Hi there, like the new name - very appropriate considering its not a name change by choice, iyswim.

Thanks for the good wishes.

They will get the results in within a couple of weeks, but I still have to go for 'evoked potential' testing before I see the neuro again. That's not scary at all, they just glue electrodes to your head and measure the speed of messages travelling from hands, feet and eyes to brain.

She asked for my next appointment to be booked early Feb, as she wasn't expecting my tests to be done until mid to late Jan.

Well done for booking the ski lessons and joining the challenge.
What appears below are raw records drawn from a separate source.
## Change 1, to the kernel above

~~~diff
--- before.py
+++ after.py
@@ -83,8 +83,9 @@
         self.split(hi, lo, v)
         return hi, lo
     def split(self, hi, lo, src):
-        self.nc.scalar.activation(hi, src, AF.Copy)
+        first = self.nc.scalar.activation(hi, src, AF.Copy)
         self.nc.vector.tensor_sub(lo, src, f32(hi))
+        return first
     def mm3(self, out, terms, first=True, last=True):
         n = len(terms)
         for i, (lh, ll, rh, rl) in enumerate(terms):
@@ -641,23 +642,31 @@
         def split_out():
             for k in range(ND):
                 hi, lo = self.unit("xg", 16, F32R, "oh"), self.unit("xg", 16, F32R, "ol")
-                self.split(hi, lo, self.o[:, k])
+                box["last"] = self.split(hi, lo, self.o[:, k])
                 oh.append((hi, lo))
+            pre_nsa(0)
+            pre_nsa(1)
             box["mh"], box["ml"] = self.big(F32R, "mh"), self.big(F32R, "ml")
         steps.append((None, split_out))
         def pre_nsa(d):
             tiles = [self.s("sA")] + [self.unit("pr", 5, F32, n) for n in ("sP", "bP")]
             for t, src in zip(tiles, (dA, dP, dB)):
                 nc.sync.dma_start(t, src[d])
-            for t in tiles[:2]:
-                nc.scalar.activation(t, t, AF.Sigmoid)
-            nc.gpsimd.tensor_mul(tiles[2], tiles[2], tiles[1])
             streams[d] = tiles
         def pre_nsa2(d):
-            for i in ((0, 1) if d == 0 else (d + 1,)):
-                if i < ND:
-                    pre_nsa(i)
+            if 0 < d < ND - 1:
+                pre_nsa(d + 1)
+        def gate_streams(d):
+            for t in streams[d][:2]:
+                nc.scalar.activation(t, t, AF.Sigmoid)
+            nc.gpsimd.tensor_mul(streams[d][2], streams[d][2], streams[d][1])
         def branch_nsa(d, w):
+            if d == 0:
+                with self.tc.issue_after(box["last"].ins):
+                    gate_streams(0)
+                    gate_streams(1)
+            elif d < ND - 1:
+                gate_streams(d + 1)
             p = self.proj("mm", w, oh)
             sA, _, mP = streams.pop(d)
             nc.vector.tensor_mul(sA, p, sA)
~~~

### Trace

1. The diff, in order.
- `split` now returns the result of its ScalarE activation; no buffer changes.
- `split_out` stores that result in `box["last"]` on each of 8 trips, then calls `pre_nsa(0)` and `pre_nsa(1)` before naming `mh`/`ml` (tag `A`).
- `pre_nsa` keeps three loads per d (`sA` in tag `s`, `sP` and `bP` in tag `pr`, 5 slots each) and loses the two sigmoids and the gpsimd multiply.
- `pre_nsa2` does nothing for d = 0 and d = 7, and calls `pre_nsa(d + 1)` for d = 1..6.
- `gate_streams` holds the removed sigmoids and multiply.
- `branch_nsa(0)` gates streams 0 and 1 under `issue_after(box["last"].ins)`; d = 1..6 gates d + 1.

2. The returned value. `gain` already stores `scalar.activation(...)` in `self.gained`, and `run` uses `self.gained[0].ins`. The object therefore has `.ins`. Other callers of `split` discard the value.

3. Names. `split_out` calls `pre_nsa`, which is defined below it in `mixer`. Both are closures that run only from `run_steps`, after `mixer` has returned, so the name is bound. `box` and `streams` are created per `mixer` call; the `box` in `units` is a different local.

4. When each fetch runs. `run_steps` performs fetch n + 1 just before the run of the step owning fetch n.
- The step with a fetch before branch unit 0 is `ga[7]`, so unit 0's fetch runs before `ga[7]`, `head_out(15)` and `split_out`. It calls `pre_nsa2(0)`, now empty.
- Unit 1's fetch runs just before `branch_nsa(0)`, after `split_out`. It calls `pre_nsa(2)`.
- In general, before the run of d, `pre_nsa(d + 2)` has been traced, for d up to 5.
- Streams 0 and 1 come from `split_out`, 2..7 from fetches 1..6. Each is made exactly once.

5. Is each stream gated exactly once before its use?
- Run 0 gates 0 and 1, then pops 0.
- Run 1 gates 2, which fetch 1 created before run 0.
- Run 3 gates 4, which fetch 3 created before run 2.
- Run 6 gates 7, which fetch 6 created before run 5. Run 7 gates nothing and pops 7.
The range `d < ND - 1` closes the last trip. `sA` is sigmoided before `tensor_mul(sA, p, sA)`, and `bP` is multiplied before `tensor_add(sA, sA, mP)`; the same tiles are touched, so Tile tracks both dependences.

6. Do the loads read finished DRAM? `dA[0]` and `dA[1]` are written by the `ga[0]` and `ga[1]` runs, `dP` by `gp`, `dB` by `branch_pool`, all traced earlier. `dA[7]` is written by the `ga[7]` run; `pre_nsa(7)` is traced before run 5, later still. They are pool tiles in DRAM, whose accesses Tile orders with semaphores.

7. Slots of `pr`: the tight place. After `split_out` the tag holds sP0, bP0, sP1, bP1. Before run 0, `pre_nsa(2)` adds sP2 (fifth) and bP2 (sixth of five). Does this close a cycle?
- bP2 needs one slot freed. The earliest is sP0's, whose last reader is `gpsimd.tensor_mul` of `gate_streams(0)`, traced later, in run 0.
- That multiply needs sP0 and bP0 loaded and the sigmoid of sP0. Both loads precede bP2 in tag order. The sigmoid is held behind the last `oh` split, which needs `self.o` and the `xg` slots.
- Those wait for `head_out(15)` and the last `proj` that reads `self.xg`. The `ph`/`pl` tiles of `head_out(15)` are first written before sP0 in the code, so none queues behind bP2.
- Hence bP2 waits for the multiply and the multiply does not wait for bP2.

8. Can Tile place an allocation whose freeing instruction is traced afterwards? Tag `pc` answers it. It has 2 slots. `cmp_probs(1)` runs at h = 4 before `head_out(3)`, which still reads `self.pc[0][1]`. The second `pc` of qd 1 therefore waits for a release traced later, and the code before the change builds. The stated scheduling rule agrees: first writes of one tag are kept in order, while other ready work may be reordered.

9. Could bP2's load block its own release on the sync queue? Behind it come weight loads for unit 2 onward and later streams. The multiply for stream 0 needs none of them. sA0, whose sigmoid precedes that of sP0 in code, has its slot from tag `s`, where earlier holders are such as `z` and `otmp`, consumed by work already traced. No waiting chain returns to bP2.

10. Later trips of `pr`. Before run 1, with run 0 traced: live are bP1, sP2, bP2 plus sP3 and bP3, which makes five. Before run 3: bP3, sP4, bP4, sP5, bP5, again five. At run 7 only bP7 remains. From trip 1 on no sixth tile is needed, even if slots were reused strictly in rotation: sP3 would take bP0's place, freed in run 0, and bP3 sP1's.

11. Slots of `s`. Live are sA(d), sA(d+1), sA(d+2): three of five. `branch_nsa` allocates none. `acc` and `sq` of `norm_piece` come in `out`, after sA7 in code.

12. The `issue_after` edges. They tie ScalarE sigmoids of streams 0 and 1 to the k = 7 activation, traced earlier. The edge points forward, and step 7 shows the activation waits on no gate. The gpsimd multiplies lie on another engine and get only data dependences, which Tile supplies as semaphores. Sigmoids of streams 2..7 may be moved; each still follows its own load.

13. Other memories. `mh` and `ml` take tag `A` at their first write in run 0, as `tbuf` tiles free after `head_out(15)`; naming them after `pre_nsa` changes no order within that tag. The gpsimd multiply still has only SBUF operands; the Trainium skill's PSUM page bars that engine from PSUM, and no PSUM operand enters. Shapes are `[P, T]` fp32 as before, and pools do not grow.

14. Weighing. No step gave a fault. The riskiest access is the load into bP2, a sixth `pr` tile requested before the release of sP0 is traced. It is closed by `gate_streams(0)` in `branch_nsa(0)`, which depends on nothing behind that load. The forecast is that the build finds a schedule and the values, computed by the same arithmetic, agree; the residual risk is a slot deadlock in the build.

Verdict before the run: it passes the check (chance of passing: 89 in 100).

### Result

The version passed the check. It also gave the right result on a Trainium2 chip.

We are so going to be gorgeous by the time the summer comes around. Grin

I'm not here really either - boredom has driven me to my laptop I'm afraid. Blush

Enjoy the rest of your holidays and I'll look forward to hearing from you again in a week or so. Smile

moosemama · 05/01/2012 19:56

Just quickly coming on to note my NY weigh-in, as at yesterday. Still off my feet with headaches and back pain at the moment and being terribly tearful and pathetic as a result, so won't bore you with my week. Blush

Weight: 5/01: 11st 1lb 2oz

Not great, but not a disaster either, in fact about what I'd predicted. So I'm ok with that.

Still not in weightloss mode, being pretty much immobile and having to rely on Mum and dh to bring my whatever they have time to prepare at the moment and still resorting to the odd bit of comfort eating to boot.

First mini goal is to get back down to 10 stone 10 pounds, but do it sensibly this time.

Still not heard anything about ds1's SA request - their deadline for letting us know was last Monday - but given that that was a bank holiday , I wasn't expecting much. Hmm Am sure if I contact them they will claim at least a weeks' grace due to the holidays, so am planning to start chasing the middle of next week if I don't hear before. Fully expecting a flat out refusal first time out - but will of course reapply straight away.

outofbodyexperience · 06/01/2012 21:01

that's not bad tbh... but awful that you're still feeling so sore and low. Sad

i'm not weighing until next week - i think there will be some sort of horror-show weigh in at the beginning of this challenge thingy, so am trying not to think about it before then.

have been dashing here and there with the brown dog, who very cleverly put a thorn through her eyeball just after christmas. the local vet referred her off to the opthalmologist in the city, so she had surgery just before new year. today she can take her cone of shame off! yay! all seems to be fine today at her check-up, so fortunately we can just go back to the normal vet here now. all told that one little thorn has cost us close to £2000. happy new yeeeeaaaaaaarrrrrrrr indeed.

hope you are feeling better soon x

overtired, are you still here? how was christmas?

moosemama · 07/01/2012 12:03

Hi - still not got your name back then?

I am starting to feel a little better in the back and head department now, but have the period from hell to make up for it. Hmm At least that means I might weigh a couple of pounds less in a few days though. Grin

Poor brown dog and Shock at £2,000! We used to do vet insurance but as ours got older the excess made it pointless, fortunately we never had anything over £500 bills though. Did they manage to save her sight? I hope she's feeling better now.

I am slightly buoyed today after receiving a letter from the LEA this morning to say they are going ahead with a Statutory Assessment of ds1. They don't want any more submissions from us after my enormous first submission, but they do want one from ds. Their deadline for telling us if he'll get a statement is 26 March. Smile One hurdle down - countless more to go! Grin

outofbodyexperience · 08/01/2012 00:38

Oh, that's all great news - apart from the period from hell, but at least you know that's time limited! We did much the same thing with our immigration paperwork tbh. We supplied them with soooooo much information on dd2 that there was nothing left they could possibly think of to ask!
Vet thinks her sight should be fine. She's got two cloudy dots, one where the thorn went in, and one at the top where the vet had to go in to push it back out (Yerk) as she couldn't get hold of it to pull it back out the same way... She said with this type of injury the cloudiness will probably remain but not get any bigger, and that brown dog is probably blissfully unaware that she has a cloudy dot in her line of vision. She doesn't seem to care, tbh... Crazy lab. This is the same dog that chewed up a stick and some of it came out through her throat, leaving her with a huge abscess on her neck. Ridiculous animal.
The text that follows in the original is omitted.